Filter reads for several criteria

Description

This tool filters reads for several criteria such as length, low complexity, Ns and duplicates. The input data can be in FASTQ or FASTA format. Note that if you paired-end reads and you need to keep them in the matching order, you should give both files to this tool at the same time. The tool will automatically make sure that only filtered pairs are given in the output.

Details

Only those filtering methods are used for which you assign a value. You can use several filtering methods at the same time. For example filtering with parameters Maximum length: 100 and Maximum count of Ns: 1 would produce a reads set where all the reads are shorter than 101 bases and they contain less than 2 Ns. For detailed description of the different filtering conditions, please check the manual of the PRINSEQ package. From the table below, you can check what PRINSEQ command line options the parameter definitions correspond to:

Parameter name Command line Description

Max length -max_len Select only reads that are shorter than the given value.

Min length -min_len Select only reads that are longer than the given value.

Max GC content -max_gc Select only reads that has GC content that is less than the given value.

Min GC content -min_gc Select only reads that has GC content that is more than the given value.

Min quality score -min_qual_score Filter reads with GC content below than the given value.

Max quality score -max_qual_score Filter reads with GC content above then the given value.

Min mean quality -min_qual_mean Filter reads with quality score mean below the given value.

Max mean quality -max_qual_mean Filter reads with quality score mean above the given value.

Max percentage of Ns -ns_max_p Filter reads for which the percentage of Ns is higher than the given value.

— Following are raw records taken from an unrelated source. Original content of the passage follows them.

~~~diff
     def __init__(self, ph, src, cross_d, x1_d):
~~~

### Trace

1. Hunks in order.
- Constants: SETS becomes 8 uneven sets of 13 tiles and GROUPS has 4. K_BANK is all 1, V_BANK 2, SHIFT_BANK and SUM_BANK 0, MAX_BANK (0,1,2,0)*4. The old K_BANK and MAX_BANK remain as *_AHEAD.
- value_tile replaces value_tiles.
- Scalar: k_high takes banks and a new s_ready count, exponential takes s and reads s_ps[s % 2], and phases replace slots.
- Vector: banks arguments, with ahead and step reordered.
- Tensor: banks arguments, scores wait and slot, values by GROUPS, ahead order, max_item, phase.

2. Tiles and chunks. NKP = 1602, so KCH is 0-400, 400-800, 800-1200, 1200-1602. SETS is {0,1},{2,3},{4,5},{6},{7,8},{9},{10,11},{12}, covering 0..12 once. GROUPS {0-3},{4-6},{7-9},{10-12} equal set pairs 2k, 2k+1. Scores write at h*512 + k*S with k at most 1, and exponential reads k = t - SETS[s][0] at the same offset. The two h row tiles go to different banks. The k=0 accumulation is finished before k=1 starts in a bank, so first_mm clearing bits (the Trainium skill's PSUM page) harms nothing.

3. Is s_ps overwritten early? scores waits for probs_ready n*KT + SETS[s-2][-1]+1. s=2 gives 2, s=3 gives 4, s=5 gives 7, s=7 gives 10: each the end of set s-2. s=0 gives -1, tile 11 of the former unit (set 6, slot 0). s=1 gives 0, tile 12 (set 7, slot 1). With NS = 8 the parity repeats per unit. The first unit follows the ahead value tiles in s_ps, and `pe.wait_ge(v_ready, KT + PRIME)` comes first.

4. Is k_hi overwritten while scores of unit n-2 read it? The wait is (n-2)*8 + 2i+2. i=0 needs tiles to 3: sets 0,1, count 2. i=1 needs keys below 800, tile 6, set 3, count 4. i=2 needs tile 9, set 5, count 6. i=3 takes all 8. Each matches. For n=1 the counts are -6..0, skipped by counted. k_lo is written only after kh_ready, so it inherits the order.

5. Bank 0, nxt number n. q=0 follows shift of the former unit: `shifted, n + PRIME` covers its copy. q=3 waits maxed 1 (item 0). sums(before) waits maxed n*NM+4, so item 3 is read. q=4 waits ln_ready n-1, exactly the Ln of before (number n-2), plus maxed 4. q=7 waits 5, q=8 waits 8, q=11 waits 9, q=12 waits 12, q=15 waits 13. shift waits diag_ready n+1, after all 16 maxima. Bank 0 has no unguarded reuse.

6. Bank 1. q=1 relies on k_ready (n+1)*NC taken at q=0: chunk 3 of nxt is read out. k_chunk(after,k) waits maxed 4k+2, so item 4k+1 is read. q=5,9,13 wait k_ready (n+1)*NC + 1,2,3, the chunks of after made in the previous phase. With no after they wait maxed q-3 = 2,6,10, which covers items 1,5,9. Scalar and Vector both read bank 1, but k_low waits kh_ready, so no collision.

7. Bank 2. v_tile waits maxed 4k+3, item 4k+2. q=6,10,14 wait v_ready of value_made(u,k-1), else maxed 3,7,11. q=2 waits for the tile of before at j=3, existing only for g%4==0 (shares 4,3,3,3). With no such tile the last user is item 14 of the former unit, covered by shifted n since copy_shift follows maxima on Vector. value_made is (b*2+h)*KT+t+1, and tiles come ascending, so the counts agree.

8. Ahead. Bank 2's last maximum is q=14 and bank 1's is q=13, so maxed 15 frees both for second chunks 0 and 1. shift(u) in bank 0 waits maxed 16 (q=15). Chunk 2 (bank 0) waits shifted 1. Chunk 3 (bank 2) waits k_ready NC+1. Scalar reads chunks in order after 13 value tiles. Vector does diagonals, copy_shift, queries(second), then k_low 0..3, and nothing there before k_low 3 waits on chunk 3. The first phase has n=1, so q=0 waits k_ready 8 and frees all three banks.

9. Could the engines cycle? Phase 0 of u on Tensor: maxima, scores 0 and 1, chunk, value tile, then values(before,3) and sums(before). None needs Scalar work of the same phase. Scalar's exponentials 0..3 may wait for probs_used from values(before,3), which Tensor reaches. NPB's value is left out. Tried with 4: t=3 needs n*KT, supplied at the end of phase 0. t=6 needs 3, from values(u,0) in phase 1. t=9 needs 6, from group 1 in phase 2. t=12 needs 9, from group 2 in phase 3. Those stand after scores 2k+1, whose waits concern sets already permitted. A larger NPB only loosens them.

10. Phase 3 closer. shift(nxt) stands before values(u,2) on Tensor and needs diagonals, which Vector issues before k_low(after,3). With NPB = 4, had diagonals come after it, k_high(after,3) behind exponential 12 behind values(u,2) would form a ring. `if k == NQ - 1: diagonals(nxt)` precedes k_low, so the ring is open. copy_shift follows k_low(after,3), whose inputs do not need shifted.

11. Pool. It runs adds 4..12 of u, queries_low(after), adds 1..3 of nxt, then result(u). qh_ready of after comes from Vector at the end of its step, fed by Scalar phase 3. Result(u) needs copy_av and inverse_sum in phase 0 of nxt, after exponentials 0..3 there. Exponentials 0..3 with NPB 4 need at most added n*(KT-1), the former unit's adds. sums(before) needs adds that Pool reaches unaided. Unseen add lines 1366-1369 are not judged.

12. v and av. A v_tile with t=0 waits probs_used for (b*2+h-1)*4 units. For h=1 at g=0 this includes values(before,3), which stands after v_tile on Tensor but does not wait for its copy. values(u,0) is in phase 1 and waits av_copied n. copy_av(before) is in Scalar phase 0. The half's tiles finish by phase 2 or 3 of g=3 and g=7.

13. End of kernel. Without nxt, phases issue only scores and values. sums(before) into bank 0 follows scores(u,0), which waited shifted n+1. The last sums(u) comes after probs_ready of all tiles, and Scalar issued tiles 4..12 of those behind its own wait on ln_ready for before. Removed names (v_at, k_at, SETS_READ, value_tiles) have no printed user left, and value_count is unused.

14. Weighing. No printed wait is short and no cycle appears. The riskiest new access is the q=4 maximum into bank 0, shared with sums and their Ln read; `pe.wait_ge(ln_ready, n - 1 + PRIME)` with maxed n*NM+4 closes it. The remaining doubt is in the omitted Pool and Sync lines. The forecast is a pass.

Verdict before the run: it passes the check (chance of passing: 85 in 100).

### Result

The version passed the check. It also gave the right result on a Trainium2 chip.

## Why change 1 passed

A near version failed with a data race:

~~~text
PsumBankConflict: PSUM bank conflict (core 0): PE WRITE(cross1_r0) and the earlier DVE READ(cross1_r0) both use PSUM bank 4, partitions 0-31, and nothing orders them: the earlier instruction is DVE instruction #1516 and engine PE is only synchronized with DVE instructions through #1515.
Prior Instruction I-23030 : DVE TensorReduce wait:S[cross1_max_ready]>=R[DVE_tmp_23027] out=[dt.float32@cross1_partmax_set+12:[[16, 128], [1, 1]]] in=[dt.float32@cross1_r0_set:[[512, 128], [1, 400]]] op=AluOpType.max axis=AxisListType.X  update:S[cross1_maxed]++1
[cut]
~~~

Max count of Ns -ns_max_n Filter reads for which the count of Ns is higher than the given value.

Max number of reads -seq_num Only keep the given number number of reads that pass all other filters.

Type of duplicates to filter -derep Type of duplicates to filter.

Number of allowed duplicates -derep_min This option specifies the number of allowed duplicates. For example, to remove reads that occur more than 2 times, you would specify value 3.

DUST filter threshold -lc_method dust, -lc_threshold Use DUST algorithm with the given maximum alloed low complexity score, between 0 and 100.

Entropy filter threshold -lc_method entropy, -lc_threshold Use Entropy algorithm with the given minimum allowedlow complexity score, between 0 and 100.

Base quality encoding -phred64 Select "Sanger" for Illumina 1.8+, Sanger, Roche/454, Ion Torrent and PacBio data.

Output

By default the tool outputs the reads that pass the filtering conditions. You can also choose to output the reads that are filtered out to separate files. For paired end reads you can also choose to output the singletons to separate files. You can also print out a log file that contains information about the filtering task and statistics about how many reads were accepted and rejected.

Reference

This tool is based on the PRINSEQ package.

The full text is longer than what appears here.